■ **Records shown**

************

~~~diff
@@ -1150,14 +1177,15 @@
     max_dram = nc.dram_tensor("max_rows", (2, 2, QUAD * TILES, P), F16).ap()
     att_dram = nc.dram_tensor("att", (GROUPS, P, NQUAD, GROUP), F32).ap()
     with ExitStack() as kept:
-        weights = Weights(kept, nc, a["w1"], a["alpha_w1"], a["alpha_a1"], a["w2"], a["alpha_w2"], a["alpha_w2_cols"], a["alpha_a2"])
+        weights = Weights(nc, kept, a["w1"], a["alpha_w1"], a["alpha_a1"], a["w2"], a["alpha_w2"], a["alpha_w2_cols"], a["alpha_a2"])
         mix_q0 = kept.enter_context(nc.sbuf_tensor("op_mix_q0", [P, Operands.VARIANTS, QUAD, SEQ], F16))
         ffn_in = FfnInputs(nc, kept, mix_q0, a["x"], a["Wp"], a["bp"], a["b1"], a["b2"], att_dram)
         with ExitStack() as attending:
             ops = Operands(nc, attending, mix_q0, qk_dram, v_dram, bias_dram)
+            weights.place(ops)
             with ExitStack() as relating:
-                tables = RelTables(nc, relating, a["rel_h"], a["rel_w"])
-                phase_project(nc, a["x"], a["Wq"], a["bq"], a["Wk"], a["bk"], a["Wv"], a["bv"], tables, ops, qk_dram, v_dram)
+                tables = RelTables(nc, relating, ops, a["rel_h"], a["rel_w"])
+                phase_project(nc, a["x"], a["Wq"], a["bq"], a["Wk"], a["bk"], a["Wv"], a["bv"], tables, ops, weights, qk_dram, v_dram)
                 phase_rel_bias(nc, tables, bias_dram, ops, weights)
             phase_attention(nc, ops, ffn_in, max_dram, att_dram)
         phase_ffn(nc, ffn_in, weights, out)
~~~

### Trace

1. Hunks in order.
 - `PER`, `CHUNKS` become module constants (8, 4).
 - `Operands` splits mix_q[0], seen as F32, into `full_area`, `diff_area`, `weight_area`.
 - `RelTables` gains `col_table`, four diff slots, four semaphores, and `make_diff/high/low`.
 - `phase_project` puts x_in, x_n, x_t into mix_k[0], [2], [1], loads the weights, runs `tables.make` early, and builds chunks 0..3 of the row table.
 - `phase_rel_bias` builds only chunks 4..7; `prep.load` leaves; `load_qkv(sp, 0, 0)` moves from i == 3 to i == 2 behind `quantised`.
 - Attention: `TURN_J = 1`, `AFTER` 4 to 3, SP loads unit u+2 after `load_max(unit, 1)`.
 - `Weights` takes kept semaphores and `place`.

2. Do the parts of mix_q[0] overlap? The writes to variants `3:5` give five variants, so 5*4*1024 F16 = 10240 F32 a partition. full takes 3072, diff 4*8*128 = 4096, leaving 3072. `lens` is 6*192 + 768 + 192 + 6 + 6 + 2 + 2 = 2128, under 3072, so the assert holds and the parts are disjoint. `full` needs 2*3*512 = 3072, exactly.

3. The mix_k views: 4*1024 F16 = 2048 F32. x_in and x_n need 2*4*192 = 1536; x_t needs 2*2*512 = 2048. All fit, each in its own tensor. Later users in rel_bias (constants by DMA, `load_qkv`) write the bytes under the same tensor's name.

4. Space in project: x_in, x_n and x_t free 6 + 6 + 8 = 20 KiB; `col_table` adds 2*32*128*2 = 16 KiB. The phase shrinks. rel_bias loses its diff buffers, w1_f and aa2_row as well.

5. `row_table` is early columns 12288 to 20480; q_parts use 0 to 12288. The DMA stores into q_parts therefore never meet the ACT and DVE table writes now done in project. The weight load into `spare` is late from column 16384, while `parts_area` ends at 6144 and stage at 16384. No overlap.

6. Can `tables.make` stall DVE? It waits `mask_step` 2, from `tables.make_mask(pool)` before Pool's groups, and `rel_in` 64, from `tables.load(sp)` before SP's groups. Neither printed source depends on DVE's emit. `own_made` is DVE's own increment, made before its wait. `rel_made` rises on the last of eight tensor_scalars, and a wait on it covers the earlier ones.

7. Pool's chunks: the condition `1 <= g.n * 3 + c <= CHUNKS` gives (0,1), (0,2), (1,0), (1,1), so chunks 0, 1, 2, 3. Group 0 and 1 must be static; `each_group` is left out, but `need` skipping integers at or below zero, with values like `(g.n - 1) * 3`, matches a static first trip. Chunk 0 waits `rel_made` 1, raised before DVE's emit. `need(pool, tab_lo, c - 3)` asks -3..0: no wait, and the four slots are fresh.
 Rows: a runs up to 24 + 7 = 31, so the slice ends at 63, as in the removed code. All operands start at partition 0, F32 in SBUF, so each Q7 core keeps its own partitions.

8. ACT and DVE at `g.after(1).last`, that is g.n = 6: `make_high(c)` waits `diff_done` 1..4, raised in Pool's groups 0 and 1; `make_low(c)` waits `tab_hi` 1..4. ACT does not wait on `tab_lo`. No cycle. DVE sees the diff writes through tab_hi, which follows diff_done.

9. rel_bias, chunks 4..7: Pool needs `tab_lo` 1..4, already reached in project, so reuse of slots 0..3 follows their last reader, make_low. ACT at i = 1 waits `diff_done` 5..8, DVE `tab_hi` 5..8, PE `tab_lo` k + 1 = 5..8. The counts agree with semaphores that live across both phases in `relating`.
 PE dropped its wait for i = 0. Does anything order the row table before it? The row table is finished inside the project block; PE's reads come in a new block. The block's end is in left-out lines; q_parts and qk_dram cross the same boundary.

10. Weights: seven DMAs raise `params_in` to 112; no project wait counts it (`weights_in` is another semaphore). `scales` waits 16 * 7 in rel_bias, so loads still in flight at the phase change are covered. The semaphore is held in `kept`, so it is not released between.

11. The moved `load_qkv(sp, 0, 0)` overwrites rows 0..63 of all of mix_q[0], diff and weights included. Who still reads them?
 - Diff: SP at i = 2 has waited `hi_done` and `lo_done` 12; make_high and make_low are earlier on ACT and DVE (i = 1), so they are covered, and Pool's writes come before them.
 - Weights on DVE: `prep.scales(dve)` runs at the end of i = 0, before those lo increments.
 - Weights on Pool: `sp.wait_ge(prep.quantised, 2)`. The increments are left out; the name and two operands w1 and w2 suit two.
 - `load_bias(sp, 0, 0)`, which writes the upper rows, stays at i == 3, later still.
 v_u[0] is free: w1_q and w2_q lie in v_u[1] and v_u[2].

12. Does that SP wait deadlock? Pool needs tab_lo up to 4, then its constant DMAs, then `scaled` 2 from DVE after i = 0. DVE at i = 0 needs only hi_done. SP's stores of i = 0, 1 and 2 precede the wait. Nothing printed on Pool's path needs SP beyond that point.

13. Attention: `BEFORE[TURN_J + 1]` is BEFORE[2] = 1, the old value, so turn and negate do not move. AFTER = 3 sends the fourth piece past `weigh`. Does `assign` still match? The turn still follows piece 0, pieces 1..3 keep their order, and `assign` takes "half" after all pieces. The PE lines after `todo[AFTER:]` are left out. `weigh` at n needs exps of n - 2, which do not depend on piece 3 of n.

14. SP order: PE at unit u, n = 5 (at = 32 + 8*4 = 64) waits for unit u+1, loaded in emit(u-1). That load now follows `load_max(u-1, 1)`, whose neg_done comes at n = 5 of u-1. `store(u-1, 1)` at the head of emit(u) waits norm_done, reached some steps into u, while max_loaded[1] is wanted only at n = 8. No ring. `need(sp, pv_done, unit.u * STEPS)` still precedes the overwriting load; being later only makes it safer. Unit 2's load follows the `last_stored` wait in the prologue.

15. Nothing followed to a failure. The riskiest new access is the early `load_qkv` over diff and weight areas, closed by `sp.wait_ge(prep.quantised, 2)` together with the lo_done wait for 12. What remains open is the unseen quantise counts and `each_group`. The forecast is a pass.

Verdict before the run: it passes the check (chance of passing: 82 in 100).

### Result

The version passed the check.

************

■ **Task instructions**
Each line of the material that has the word "printed" belongs in the answer.

■ **Response to this exercise**
6. Can `tables.make` stall DVE? It waits `mask_step` 2, from `tables.make_mask(pool)` before Pool's groups, and `rel_in` 64, from `tables.load(sp)` before SP's groups. Neither printed source depends on DVE's emit. `own_made` is DVE's own increment, made before its wait. `rel_made` rises on the last of eight tensor_scalars, and a wait on it covers the earlier ones.
12. Does that SP wait deadlock? Pool needs tab_lo up to 4, then its constant DMAs, then `scaled` 2 from DVE after i = 0. DVE at i = 0 needs only hi_done. SP's stores of i = 0, 1 and 2 precede the wait. Nothing printed on Pool's path needs SP beyond that point.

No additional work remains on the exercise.